Data items
----
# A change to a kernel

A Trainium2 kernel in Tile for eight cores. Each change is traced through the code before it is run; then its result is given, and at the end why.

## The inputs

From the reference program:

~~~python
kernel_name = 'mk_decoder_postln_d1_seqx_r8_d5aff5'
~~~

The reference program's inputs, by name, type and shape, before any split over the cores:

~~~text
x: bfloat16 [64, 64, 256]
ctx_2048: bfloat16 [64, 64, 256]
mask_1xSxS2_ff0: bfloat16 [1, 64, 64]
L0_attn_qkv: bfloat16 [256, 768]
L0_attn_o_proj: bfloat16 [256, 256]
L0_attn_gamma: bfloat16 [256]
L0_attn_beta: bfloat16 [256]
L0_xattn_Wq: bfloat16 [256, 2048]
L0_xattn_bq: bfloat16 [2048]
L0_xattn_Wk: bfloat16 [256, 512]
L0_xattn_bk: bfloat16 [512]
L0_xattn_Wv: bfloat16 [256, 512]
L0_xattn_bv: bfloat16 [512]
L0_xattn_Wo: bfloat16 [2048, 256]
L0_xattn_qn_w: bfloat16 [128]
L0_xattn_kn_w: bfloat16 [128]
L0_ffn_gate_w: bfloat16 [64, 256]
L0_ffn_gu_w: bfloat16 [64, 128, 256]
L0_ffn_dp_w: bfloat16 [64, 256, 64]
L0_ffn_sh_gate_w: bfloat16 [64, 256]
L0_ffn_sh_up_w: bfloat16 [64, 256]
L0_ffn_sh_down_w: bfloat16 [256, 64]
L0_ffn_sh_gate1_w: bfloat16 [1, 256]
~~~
----
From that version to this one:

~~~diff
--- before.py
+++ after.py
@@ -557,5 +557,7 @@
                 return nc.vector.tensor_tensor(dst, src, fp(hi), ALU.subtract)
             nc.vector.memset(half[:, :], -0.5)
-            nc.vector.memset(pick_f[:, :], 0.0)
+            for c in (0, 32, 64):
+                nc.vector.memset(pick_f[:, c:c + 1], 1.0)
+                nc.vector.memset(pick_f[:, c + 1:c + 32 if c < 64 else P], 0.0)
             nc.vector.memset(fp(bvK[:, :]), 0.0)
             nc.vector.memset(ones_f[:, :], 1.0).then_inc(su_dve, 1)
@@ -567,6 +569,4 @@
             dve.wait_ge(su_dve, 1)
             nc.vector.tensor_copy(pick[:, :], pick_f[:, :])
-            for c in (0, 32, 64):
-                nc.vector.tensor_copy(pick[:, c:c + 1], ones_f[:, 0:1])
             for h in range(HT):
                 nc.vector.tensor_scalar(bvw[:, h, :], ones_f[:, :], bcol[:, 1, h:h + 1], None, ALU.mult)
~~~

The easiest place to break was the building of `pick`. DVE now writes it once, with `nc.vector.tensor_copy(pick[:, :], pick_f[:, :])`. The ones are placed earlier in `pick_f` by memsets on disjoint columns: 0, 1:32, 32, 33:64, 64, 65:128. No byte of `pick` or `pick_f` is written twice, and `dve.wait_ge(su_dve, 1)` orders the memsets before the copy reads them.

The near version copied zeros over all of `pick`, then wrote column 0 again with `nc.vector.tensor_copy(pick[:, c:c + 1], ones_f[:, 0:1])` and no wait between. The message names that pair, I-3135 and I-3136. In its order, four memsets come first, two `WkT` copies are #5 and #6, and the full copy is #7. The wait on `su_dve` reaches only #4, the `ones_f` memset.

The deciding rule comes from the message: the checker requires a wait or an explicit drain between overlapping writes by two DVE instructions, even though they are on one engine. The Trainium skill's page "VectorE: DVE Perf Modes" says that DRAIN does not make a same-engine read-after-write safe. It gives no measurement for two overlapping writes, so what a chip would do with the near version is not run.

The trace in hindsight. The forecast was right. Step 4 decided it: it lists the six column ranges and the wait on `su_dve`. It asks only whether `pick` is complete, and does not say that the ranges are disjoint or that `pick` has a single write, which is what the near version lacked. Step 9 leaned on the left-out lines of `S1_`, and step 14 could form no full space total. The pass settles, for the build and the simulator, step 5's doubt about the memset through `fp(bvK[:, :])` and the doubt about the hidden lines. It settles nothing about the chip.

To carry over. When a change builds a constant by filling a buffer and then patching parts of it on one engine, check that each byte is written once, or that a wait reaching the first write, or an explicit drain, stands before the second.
----
▶ **DIRECTIONS FOR THIS TASK**
The answer must be every line of the data that holds the word "written".

▶ **ANSWER FOR THIS EXERCISE**
The easiest place to break was the building of `pick`. DVE now writes it once, with `nc.vector.tensor_copy(pick[:, :], pick_f[:, :])`. The ones are placed earlier in `pick_f` by memsets on disjoint columns: 0, 1:32, 32, 33:64, 64, 65:128. No byte of `pick` or `pick_f` is written twice, and `dve.wait_ge(su_dve, 1)` orders the memsets before the copy reads them.
To carry over. When a change builds a constant by filling a buffer and then patching parts of it on one engine, check that each byte is written once, or that a wait reaching the first write, or an explicit drain, stands before the second.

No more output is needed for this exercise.